A parsed configuration is very similar to a syntax tree. To create a new node type, you should inherit from one of the abstract types. Internal vocabulary is taken from the YAML spec rather than the Ruby names (ie, sequence vs array, mapping vs hash).
Scalar Values
Most of the time, scalar values are just strings. In fact, if you create a new scalar node class and don't specify and other supported type, it will treat everything as string.
module Travis::Yaml::Nodes
class Example < Scalar
end
end
This will parse foo
to "foo"
and 1.10
to 1.10
. This will also generate a warning and discard values like !float 1.10
.
Value Types
You can also allow other types and change the default type unsupported implicit types are cast to.
module Travis::Yaml::Nodes
class Example < Scalar
cast :str, :binary, :int
default_type :int
end
end
Available types are str
, binary
, bool
, float
, int
, time
, regexp
, secure
and null
.
Default Value
It is also possible to give a scalar a default value.
module Travis::Yaml::Nodes
class Example < Scalar
default_value "example"
end
end
This is handy when using it for a required entry in a mapping (for instance, language
is required, but has a default).
Fixed Value Set
For entries that have a well defined set of values, you can inherit from FixedValue
:
module Travis::Yaml::Nodes
class Example < FixedValue
ignore_case
default_value :example
value :foo, :bar, baz: :bar
end
end
This will, for example, map FOO
to "foo"
, baz
to "bar"
, and blah
to "example"
(and generate a warning about blah
being not supported).
Shorthands
There are shorthands for creating Scalar
and FixedValue
subclasses:
module Travis::Yaml::Nodes
class Example < Map
map :foo, to: Scalar[:int]
map :bar, to: FixedValue[:foo, :bar]
end
end
Sequences
Sequences correspond to Ruby arrays.
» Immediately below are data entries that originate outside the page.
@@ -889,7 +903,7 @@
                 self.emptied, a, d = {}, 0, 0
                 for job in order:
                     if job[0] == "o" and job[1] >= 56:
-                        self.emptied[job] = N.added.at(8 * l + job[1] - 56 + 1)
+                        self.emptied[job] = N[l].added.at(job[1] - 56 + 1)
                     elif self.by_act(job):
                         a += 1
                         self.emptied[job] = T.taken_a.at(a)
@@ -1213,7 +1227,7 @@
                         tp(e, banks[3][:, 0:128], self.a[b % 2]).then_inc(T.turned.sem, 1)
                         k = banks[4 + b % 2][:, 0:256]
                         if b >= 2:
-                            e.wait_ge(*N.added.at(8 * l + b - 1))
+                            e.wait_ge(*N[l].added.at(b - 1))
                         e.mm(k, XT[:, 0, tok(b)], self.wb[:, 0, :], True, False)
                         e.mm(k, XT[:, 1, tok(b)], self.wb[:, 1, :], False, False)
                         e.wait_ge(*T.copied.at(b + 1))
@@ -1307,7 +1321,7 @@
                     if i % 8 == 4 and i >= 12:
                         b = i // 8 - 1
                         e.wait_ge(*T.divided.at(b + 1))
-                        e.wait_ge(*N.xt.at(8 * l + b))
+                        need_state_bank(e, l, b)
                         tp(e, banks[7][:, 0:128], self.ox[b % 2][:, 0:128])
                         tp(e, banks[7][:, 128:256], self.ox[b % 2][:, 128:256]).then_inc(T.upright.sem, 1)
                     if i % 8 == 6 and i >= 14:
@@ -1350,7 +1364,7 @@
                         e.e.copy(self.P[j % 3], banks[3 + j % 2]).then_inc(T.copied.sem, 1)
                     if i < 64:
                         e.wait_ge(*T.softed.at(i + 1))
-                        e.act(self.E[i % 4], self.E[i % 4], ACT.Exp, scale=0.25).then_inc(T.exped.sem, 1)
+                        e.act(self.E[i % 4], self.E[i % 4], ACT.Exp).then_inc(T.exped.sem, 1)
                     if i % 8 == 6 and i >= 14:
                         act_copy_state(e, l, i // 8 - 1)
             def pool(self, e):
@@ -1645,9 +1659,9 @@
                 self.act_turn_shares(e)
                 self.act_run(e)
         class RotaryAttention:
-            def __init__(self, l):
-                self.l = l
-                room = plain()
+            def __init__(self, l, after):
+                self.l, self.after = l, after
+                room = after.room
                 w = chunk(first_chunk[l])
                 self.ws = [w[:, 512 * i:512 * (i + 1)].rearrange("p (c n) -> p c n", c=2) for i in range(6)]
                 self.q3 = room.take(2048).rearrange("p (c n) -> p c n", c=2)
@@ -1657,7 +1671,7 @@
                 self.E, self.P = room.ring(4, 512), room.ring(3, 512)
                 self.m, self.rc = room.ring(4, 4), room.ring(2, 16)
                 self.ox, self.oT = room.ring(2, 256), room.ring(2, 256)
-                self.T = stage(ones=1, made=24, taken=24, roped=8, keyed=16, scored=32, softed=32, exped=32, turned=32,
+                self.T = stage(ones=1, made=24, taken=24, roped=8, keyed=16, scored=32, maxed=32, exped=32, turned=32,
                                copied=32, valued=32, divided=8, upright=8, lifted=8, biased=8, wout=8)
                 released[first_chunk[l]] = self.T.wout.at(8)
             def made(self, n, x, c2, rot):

If you pass in a scalar or mapping instead of a sequence, it will be treated as if it was a sequence with a single entry of that value.
module Travis::Yaml::Nodes
class ExampleList < Sequence
type ExampleValue # node type, defaults to Scalar
end
end
Mappings
Mappings correspond to hashes in Ruby.
module Travis::Yaml::Nodes
class ExampleMapping < Mapping
# map the value for the "example" key to an Example node
# map the value for the "other" key to an Other node
map :example, :other
# map the values for "foo" and "bar" to a Scalar
map :foo, :bar, to: Scalar
# map "list" to a Sequence, keep it even if it's empty
map :list, to: Sequence, drop_empty: false
# require "setting" to be present
map :setting, required: true
# make "option" an alias for "setting"
map :option, to: :setting
# if a scalar is passed in instead of a mapping, treat it as
# the value of "setting" ("foo" becomes { setting: "foo" })
prefix_scalar :setting
end
end
Open Mappings
Sometimes it is not possible to define all available keys for a mapping. You can solve this by using an open mapping:
module Travis::Yaml::Nodes
class ExampleMapping < OpenMapping
# node type for entries not specified (defaults to Scalar)
default_type ExampleValue
# map "setting" to Setting node, make it a requirement
map :setting, required: true
end
end
You can also limit the possible keys by overriding accept_key?
.
module Travis::Yaml::Nodes
class ExampleMapping < OpenMapping
default_type ExampleValue
def accept_key?(key)
key.start_with? "example_"
end
end
end
Additional Verification
Besides the generated warnings, validations and normalizations inherent to the structure, you can define your own checks and normalizations by overriding the verify
method.
module Travis::Yaml::Nodes
class Example < Scalar
def verify
if value == "foo"
warning "foo is deprecated, using bar instead"
self.value = "bar"
end
super
end
end
end
The warning
method will generate track a warning, so it can be presented to the user later on. The error
method will lead to the node being removed from its parent node. It will also propagate the error message as a warning in the parent node.
Nested Warnings
When reflecting upon a node, warnings
and errors
will only contain the messages for that specific node. To get all the warnings for the entire tree, use nested_warnings
, which will also give you the path (as array of strings).
config.nested_warnings.each do |path, message|
p path # ["my", "example", "key"]
p message # "this is the warning"
end
Requirements
This project requires Ruby 1.9.3 or 2.0.0 and Psych ~> 2.0 (part of the stdlib).